▸ Work request
Go through the entries below and copy every line that holds the word "Timeline".

━━ Dataset

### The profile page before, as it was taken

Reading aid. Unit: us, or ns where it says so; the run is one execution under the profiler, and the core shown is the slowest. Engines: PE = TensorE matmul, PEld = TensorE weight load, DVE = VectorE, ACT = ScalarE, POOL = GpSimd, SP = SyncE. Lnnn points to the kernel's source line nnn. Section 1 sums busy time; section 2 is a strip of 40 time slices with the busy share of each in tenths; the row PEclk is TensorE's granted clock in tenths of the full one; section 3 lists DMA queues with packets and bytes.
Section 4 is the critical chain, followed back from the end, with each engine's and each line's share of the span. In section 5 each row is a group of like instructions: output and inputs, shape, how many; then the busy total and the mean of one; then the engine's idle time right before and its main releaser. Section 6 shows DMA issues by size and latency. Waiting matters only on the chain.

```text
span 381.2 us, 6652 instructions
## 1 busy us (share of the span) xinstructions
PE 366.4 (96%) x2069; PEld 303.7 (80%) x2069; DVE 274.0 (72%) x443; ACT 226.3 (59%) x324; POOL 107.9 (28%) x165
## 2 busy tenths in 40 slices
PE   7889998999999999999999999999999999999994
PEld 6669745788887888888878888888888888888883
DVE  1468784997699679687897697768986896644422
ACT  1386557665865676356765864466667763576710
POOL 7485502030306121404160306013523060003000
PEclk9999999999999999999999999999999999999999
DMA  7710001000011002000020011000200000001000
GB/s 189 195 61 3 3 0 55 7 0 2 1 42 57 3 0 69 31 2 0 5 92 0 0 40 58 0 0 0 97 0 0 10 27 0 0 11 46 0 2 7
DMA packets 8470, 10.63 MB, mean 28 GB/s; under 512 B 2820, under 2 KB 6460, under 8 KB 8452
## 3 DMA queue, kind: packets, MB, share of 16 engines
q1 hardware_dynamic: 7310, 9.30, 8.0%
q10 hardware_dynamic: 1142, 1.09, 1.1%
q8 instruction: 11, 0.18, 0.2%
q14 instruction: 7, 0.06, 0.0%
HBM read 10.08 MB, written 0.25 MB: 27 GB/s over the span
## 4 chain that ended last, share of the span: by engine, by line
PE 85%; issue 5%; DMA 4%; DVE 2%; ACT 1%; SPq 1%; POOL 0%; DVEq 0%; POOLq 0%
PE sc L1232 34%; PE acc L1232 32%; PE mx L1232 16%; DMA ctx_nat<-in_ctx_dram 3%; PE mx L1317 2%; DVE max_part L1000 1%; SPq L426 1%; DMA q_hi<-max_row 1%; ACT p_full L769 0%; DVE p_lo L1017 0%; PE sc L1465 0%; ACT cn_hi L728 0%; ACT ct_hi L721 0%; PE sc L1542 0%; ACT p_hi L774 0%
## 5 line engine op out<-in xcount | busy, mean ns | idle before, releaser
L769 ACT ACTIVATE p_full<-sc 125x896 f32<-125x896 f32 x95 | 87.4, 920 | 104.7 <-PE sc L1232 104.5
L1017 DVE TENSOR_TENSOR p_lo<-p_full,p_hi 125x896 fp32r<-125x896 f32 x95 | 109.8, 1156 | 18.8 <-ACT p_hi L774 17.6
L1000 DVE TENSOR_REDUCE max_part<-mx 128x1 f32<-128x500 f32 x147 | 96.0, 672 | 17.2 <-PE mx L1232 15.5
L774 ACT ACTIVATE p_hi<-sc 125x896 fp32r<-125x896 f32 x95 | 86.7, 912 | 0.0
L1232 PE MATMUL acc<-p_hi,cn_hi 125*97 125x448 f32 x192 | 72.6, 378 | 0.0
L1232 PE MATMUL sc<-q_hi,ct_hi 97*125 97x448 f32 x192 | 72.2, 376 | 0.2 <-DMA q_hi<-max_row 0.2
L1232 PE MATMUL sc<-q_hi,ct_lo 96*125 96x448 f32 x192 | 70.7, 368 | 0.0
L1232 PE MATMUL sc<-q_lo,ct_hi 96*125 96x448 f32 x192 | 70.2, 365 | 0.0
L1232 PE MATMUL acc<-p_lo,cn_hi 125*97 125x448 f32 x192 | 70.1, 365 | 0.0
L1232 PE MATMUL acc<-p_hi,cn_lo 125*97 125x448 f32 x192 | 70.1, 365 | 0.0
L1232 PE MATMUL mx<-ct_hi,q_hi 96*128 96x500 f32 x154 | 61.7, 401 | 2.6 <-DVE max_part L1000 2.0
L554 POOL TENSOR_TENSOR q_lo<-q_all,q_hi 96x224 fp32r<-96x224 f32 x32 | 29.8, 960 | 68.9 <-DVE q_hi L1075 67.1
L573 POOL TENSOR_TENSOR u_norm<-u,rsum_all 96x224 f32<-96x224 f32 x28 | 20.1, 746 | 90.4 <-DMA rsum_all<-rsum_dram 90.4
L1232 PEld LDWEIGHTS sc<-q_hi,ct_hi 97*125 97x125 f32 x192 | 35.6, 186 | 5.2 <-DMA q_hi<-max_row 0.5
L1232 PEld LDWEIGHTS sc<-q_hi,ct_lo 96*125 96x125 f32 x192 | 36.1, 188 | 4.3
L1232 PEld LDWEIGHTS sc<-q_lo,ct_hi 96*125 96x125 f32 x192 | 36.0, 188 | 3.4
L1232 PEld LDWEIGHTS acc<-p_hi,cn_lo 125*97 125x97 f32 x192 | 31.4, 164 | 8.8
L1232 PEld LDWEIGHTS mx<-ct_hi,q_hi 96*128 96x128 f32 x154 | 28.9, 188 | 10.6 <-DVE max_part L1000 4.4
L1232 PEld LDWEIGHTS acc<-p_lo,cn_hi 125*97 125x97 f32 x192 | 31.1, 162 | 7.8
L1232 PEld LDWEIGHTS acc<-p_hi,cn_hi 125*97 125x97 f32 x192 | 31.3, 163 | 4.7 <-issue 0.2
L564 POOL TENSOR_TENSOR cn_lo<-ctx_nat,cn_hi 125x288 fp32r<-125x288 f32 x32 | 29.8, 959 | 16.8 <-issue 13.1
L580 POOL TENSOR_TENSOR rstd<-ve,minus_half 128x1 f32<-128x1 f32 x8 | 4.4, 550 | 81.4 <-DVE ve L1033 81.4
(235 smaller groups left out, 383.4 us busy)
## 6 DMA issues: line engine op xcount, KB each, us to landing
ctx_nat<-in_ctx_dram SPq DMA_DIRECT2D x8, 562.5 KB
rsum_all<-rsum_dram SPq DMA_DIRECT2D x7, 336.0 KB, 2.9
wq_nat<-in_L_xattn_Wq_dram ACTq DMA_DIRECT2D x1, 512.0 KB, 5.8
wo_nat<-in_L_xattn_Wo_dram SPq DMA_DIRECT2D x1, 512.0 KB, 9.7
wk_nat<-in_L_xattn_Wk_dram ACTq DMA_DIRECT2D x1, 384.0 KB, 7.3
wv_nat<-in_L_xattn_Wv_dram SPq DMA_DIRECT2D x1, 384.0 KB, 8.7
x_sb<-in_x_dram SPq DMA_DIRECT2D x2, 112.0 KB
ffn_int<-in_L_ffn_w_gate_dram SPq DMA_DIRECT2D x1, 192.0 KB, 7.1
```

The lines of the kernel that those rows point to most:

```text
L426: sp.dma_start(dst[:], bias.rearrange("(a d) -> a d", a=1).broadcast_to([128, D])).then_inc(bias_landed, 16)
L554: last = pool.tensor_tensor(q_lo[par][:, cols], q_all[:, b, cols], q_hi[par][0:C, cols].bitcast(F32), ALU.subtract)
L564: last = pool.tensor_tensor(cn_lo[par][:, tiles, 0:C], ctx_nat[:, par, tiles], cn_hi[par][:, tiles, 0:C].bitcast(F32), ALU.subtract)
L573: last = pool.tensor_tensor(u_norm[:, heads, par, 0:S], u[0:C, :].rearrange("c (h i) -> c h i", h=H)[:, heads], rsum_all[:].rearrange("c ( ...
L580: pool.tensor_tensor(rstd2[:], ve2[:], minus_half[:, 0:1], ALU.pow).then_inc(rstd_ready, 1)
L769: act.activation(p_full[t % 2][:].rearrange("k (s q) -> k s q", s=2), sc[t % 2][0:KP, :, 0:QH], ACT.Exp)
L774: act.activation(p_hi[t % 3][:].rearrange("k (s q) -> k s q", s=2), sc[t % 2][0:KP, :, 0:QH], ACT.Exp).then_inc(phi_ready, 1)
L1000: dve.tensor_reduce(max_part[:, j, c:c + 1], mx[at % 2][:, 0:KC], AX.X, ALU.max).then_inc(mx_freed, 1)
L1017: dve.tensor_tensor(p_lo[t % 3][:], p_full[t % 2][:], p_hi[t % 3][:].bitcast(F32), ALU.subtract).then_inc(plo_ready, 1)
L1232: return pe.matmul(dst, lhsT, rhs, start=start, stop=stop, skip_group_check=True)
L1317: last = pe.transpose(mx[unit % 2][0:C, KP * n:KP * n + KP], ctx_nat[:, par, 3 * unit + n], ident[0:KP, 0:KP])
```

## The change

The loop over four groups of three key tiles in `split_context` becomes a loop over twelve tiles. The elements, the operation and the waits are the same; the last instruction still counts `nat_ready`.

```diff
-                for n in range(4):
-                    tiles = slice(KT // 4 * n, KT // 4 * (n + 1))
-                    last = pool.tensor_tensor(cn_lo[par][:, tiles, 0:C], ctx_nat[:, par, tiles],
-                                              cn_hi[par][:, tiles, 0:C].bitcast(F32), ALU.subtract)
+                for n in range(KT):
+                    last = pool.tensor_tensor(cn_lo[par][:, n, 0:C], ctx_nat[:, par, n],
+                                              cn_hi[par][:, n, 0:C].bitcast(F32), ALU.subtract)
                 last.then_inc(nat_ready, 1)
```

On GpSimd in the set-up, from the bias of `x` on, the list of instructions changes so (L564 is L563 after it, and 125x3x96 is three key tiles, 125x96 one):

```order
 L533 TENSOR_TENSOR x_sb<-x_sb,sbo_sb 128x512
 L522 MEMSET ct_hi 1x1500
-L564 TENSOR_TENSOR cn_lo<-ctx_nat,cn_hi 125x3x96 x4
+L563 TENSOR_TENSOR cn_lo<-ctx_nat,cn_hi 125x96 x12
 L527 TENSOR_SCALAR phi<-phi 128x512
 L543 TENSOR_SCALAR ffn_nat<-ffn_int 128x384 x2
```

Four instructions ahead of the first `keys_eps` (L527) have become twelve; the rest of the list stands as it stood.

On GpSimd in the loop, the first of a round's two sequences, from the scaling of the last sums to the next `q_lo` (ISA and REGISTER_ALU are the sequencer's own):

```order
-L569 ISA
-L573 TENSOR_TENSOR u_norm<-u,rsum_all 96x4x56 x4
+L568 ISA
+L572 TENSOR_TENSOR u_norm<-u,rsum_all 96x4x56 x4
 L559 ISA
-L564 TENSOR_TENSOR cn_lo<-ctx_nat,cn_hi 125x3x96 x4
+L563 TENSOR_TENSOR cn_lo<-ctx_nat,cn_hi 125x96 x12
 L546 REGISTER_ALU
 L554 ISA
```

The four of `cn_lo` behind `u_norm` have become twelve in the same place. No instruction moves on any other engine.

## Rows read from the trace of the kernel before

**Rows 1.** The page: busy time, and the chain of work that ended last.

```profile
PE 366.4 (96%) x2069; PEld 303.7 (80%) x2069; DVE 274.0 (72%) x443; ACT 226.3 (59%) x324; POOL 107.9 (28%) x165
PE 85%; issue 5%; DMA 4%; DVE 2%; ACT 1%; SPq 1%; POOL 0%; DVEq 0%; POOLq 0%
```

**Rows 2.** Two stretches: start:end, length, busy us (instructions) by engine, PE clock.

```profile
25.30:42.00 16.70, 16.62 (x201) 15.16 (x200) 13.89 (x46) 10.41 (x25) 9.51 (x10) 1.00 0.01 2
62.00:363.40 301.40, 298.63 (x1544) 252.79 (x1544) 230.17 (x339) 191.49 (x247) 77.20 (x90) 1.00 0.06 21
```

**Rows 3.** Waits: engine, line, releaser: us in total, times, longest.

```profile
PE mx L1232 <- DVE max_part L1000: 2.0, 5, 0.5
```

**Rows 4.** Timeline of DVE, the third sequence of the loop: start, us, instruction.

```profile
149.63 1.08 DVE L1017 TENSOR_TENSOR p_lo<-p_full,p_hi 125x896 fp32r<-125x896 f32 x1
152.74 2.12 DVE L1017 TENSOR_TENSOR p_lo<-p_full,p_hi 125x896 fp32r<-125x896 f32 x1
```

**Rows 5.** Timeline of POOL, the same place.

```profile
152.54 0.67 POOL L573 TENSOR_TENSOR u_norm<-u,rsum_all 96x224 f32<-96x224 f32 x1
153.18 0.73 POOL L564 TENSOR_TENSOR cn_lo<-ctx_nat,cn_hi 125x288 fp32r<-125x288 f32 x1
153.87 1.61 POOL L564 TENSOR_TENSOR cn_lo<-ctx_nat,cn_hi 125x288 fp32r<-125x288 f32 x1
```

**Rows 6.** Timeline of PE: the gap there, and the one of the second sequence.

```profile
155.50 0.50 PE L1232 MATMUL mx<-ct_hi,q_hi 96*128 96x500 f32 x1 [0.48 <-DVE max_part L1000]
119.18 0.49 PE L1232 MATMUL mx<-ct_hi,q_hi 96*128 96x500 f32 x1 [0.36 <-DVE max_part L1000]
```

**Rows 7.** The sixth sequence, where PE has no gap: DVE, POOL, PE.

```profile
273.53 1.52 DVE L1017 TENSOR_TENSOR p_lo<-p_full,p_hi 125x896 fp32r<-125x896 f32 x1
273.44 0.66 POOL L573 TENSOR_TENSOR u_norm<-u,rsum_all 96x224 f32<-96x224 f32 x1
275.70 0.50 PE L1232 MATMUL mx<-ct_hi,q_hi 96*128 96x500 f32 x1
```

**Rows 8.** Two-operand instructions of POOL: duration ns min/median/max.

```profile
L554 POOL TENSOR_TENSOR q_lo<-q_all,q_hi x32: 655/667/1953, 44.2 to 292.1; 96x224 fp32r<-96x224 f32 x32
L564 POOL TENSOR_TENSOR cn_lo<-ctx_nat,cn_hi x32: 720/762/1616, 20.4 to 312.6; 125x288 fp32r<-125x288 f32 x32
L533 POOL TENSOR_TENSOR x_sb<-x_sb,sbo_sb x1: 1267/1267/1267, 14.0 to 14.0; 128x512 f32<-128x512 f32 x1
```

━━━━

▸ Exercise result
**Rows 4.** Timeline of DVE, the third sequence of the loop: start, us, instruction.
**Rows 5.** Timeline of POOL, the same place.
**Rows 6.** Timeline of PE: the gap there, and the one of the second sequence.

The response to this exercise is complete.